Figure 1. A fragment of the microstructure of the validity argument for the interpretation and use of scores from the AP World History test.
Graphs and outlines are difficult to understand in either graph or outline form. These have to be further developed into narratives, thesis statements, and themes, as we describe in Effectively Communicating a Complex Validity Argument and Themes and Theses: More Tools to Effectively Communicate a Complex Validity Argument, to effectively communicate the validity/efficacy argument to the customers or stakeholders. But the evidence comes first.
Bad News for Companies
You’re too late if you start thinking about planning and collecting evidence relevant to stakeholders after the assessment or product has been developed. The “market research” must be done first to know what evidence is important and for whom.

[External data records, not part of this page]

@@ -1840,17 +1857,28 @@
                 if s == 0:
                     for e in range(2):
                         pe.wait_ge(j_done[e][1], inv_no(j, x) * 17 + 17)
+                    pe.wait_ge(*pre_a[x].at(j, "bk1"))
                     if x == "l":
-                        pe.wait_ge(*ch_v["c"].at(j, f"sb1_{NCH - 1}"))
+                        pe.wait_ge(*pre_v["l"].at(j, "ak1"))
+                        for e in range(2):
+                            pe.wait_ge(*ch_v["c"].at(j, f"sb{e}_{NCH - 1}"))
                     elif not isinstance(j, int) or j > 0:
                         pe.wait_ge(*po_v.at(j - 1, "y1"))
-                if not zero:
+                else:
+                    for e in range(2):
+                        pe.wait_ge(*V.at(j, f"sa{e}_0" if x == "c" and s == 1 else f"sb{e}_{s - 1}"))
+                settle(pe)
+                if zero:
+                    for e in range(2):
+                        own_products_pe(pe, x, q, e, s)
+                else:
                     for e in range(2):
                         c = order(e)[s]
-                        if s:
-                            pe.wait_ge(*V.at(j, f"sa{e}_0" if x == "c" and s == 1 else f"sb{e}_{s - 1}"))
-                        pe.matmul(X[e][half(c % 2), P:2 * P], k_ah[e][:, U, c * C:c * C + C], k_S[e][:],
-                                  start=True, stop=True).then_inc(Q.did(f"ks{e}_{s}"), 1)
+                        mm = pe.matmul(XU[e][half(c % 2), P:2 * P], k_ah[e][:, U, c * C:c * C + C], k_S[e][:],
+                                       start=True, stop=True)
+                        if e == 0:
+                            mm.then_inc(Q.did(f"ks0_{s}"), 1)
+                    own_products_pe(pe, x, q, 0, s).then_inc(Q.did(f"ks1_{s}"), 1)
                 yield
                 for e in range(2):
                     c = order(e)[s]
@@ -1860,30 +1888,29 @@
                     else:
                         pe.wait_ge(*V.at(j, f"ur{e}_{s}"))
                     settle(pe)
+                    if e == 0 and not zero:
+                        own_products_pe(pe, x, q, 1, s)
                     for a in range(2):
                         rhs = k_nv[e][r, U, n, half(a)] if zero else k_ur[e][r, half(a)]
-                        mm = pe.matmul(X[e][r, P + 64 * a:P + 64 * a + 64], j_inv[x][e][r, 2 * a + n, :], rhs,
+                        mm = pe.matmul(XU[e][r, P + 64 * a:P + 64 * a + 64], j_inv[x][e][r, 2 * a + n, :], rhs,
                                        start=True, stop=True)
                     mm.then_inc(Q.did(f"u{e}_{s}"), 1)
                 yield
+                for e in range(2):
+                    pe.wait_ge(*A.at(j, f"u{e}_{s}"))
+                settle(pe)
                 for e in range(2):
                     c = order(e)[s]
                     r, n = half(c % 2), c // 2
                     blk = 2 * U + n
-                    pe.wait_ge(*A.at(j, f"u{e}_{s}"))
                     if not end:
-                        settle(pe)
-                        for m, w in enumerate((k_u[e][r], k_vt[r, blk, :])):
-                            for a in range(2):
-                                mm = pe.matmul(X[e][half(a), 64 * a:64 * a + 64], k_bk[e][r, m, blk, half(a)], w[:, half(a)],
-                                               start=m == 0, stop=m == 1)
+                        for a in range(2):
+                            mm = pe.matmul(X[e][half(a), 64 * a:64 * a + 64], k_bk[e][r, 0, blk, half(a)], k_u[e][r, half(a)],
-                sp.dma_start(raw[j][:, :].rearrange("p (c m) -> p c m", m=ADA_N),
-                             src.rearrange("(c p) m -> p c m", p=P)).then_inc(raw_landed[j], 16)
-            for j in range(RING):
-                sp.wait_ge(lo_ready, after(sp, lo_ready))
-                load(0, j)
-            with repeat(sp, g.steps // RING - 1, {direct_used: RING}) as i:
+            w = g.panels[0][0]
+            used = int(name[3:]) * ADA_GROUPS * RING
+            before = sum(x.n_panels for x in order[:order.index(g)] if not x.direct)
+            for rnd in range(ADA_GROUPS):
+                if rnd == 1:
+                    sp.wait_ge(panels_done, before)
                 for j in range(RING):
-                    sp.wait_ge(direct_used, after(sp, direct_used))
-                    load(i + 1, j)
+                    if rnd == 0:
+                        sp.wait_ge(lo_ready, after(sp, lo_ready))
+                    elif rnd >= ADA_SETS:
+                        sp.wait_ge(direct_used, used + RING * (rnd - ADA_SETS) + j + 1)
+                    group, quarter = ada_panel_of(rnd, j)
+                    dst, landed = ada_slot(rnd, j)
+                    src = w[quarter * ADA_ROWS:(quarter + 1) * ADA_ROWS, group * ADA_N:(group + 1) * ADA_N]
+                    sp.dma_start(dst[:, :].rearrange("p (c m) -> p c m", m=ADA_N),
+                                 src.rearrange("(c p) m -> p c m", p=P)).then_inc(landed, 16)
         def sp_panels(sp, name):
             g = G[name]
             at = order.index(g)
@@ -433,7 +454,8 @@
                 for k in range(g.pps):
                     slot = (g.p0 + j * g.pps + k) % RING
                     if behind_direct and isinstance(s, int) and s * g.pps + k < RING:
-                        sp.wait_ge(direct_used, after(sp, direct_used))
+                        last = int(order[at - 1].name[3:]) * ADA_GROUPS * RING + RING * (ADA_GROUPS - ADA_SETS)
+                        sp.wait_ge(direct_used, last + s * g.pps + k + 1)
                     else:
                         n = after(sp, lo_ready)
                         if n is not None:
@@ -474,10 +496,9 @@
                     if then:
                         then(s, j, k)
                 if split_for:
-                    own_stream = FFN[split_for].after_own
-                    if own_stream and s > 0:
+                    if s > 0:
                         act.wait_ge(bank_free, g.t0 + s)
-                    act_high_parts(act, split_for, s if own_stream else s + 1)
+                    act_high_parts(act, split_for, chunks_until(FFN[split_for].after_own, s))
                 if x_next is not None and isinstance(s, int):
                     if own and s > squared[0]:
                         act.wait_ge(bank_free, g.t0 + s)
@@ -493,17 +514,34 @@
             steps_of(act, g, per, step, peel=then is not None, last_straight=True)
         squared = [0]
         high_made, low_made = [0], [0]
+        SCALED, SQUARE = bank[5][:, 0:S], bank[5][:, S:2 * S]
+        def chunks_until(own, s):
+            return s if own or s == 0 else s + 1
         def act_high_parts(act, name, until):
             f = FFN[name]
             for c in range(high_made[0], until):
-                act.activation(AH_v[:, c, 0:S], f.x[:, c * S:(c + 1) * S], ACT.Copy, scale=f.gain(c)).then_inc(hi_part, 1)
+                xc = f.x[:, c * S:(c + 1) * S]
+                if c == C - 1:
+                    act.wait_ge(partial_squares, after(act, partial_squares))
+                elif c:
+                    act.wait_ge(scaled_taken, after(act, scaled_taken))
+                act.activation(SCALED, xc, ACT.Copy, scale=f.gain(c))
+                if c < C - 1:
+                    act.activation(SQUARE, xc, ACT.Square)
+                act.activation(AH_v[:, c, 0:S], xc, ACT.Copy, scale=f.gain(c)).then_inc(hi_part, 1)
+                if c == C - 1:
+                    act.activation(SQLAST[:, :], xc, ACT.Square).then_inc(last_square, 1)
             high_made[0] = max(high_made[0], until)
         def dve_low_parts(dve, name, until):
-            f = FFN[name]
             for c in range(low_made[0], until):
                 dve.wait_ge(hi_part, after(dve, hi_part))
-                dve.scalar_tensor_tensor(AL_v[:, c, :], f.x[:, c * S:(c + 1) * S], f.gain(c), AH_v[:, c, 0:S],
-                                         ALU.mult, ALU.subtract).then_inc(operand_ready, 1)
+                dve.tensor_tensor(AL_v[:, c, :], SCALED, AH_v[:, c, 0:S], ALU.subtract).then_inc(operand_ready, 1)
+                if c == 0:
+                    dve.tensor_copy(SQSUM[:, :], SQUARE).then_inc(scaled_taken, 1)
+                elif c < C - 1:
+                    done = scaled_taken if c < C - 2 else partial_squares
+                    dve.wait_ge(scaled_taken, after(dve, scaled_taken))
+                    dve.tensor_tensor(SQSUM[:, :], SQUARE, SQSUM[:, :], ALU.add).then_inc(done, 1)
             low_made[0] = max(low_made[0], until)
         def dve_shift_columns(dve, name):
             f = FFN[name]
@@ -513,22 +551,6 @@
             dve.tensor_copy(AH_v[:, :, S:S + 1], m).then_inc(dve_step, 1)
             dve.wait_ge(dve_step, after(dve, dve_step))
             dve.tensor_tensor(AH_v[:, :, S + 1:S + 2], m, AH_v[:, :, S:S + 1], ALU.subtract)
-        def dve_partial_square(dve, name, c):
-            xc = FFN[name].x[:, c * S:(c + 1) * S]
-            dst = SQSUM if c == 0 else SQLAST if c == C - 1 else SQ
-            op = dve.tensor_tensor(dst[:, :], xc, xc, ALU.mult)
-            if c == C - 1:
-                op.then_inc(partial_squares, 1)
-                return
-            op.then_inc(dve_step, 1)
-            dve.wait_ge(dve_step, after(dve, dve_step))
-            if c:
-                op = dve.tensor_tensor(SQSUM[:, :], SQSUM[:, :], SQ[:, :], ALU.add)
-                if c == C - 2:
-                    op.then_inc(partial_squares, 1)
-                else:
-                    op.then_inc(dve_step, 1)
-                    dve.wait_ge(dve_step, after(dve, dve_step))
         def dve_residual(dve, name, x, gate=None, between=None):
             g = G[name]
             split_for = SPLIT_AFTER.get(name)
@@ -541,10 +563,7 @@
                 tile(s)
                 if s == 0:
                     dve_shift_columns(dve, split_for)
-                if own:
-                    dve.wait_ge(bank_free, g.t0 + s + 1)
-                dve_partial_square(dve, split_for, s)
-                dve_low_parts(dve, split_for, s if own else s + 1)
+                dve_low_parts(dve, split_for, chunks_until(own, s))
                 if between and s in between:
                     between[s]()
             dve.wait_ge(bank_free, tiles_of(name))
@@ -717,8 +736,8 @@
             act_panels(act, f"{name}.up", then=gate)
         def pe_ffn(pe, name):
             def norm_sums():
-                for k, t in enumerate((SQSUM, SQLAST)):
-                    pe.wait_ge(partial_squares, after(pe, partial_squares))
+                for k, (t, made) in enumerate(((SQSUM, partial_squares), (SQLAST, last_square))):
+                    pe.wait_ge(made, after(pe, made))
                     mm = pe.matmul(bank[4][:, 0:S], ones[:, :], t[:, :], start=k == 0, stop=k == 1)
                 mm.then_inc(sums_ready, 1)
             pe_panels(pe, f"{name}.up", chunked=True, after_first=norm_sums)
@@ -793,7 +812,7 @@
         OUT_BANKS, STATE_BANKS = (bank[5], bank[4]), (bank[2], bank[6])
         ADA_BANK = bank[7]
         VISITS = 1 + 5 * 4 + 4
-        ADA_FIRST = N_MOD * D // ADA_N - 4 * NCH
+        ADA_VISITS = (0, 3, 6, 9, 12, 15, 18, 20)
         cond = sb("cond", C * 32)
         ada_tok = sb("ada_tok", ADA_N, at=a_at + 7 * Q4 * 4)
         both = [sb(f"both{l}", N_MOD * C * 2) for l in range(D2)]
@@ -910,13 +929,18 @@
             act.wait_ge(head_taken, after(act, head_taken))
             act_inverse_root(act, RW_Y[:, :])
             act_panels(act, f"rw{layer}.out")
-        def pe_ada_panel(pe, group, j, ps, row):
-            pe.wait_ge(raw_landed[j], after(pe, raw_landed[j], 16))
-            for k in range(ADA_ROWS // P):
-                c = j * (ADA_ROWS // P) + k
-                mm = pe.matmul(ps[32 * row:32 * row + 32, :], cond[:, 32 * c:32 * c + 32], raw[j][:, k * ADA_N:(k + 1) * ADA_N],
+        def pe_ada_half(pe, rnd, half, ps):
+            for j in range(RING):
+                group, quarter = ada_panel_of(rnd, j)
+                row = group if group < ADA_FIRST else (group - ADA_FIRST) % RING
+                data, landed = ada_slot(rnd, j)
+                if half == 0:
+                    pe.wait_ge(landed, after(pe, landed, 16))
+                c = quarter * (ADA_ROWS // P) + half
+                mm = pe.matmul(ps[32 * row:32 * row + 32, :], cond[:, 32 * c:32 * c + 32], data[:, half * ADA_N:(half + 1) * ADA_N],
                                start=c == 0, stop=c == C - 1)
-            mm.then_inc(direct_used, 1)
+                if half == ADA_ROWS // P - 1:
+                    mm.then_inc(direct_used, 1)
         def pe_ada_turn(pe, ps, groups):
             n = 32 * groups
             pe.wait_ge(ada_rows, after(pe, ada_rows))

For example, a national survey of K-12 administrators, principals, and teachers asked: When a company has failed to secure teachers’ buy-in for a product in your district or school, what are the most common reasons for that failure? The most common reason, given by 42%, was that teachers were not directly involved in planning product implementation. The importance of teacher involvement in product design and development has to be known early and evidence planned for and collected from the outset.
This seemingly chaotic view of validity and efficacy might be bad news for traditional learning and assessment companies. A socio-cultural approach to validity/efficacy evidence blurs the lines and requires cooperation across departments—marketing, product development, IT, and research. The evidence relevant to stakeholders must be coordinated across business models, product development roadmaps, workflows, and research designs. This kind of cooperation and coordination is often lacking in company culture but is essential to provide the types of evidence stakeholders want and need to trust the product.